§ **Information shown**:
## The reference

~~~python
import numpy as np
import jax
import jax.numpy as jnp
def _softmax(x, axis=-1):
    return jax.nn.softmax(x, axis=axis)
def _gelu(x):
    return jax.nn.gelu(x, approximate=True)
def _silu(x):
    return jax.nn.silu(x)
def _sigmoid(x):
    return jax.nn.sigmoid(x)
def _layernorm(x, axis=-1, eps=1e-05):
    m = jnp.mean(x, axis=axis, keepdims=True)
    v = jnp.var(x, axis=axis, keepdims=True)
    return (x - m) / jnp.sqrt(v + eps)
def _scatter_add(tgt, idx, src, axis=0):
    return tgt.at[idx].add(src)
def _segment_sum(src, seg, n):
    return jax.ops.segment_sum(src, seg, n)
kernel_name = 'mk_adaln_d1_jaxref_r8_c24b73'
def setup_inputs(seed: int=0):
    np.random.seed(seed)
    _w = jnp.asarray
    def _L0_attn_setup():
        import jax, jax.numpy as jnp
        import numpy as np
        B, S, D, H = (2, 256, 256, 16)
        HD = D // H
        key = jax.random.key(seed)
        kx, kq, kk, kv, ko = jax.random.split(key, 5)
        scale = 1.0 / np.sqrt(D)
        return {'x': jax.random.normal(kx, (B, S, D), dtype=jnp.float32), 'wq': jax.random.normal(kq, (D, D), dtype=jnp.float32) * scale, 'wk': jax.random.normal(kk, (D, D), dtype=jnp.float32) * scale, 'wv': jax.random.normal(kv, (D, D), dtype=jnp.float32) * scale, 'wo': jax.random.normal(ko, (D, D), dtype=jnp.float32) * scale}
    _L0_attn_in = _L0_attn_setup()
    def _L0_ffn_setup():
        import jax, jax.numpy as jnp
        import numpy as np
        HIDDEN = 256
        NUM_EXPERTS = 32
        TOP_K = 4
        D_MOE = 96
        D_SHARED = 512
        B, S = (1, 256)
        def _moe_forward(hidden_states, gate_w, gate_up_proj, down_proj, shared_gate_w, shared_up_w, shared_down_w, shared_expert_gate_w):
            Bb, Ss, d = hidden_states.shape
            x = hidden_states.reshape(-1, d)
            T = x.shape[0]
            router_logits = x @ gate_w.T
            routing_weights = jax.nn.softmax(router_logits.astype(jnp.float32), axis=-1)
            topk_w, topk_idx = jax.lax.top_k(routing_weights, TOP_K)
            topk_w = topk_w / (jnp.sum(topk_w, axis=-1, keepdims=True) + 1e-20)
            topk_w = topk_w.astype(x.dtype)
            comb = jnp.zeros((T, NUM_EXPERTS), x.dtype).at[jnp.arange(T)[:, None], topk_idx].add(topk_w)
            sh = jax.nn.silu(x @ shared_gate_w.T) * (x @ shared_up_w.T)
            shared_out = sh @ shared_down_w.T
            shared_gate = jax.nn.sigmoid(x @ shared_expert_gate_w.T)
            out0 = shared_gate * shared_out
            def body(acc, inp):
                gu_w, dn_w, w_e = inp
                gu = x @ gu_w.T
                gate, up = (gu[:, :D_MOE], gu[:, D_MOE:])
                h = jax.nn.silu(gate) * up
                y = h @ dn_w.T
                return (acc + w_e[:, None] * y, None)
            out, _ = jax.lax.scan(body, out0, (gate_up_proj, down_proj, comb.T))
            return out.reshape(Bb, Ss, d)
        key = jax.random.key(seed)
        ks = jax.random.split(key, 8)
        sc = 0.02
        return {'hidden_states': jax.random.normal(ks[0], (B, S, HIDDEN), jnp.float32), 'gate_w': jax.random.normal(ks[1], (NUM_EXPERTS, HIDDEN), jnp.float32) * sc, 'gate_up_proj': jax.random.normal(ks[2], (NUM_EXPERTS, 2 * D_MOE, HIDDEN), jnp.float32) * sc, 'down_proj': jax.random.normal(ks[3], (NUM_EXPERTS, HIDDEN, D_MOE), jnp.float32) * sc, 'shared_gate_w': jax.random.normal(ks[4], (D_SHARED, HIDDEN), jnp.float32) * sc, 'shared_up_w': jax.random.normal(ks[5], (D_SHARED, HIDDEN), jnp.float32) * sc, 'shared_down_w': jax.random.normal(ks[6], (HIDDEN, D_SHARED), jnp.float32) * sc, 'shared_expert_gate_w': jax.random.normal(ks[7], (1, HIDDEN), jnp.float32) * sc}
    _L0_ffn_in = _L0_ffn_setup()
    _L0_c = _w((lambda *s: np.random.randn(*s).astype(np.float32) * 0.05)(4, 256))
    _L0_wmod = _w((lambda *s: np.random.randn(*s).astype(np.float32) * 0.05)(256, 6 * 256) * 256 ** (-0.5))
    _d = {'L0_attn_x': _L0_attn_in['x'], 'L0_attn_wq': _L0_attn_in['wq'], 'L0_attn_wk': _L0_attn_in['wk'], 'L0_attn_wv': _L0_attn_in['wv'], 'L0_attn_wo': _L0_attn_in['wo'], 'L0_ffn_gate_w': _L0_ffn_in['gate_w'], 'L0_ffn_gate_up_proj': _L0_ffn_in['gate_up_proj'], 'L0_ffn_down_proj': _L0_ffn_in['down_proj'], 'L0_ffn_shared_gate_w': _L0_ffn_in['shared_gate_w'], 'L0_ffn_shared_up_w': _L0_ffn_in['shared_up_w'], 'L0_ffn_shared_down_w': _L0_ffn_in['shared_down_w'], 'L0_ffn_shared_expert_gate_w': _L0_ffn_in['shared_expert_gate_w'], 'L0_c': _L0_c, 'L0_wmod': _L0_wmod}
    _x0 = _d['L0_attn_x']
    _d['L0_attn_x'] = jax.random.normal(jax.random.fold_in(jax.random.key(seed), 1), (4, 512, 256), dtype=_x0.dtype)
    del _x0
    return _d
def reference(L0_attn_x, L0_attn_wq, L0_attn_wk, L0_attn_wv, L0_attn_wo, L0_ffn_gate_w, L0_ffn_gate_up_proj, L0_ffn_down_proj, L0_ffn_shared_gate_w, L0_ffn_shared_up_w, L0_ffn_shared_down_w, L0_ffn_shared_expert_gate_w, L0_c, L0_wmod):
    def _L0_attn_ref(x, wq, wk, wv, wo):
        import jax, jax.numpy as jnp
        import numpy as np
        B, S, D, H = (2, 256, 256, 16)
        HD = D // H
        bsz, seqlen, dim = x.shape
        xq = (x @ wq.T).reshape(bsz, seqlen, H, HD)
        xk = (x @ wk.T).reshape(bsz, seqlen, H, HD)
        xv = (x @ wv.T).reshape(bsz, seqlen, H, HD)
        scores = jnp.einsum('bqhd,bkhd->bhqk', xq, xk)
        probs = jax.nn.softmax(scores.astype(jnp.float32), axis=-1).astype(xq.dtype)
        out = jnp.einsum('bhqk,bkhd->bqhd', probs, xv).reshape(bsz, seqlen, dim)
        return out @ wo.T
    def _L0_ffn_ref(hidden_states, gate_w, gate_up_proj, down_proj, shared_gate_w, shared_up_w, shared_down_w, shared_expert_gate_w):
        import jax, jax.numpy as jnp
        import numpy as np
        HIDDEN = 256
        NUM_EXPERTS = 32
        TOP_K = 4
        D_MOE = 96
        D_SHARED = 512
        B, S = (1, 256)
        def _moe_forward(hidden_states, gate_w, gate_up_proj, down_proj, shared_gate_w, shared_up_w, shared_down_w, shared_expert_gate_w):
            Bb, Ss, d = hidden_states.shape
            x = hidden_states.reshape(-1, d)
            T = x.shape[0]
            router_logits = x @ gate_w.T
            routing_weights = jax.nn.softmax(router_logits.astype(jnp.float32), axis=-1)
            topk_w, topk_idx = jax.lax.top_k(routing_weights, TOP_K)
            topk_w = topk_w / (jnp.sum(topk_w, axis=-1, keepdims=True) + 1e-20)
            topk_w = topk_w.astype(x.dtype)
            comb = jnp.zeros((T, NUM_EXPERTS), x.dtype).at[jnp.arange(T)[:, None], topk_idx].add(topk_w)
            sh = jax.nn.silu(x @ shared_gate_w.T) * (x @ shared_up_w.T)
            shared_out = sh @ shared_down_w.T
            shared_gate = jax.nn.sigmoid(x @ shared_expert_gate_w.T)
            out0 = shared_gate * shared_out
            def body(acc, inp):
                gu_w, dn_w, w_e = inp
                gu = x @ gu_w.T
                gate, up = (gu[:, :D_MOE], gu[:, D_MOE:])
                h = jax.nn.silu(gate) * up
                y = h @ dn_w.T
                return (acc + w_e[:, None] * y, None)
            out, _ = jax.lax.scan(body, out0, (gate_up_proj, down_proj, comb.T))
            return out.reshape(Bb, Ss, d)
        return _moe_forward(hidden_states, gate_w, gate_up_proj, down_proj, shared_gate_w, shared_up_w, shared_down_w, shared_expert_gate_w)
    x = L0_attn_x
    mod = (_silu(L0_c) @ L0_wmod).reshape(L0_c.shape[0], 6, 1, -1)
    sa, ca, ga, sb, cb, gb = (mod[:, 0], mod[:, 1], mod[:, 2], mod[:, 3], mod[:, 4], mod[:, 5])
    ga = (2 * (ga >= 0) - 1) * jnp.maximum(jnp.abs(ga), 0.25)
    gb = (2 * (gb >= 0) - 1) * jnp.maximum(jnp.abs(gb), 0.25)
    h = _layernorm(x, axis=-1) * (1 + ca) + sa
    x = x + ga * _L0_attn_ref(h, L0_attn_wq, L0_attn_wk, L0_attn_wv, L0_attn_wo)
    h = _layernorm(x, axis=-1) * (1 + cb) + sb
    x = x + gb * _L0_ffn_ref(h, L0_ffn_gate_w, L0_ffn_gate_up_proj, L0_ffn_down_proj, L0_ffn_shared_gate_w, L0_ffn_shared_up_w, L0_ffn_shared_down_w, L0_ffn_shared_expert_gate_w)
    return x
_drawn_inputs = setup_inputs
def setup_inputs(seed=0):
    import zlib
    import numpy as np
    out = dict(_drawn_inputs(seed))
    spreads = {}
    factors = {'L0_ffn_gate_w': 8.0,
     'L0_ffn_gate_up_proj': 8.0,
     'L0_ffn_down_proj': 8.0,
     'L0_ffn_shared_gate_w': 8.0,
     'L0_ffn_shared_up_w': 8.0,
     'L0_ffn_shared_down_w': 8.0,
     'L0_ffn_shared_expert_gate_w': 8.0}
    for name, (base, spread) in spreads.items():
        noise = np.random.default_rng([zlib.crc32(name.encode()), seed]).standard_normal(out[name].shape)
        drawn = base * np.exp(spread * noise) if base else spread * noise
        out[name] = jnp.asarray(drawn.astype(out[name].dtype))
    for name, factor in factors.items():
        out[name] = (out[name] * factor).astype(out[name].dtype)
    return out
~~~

§ **What you need to do**:
Output the lines above between the one holding "gb = (2 * (gb" and the one holding "h = _layernorm(x, axis=-1) * (1 + cb)", inclusive, with nothing before or after them.

§ **The answer**:
    gb = (2 * (gb >= 0) - 1) * jnp.maximum(jnp.abs(gb), 0.25)
    h = _layernorm(x, axis=-1) * (1 + ca) + sa
    x = x + ga * _L0_attn_ref(h, L0_attn_wq, L0_attn_wk, L0_attn_wv, L0_attn_wo)
    h = _layernorm(x, axis=-1) * (1 + cb) + sb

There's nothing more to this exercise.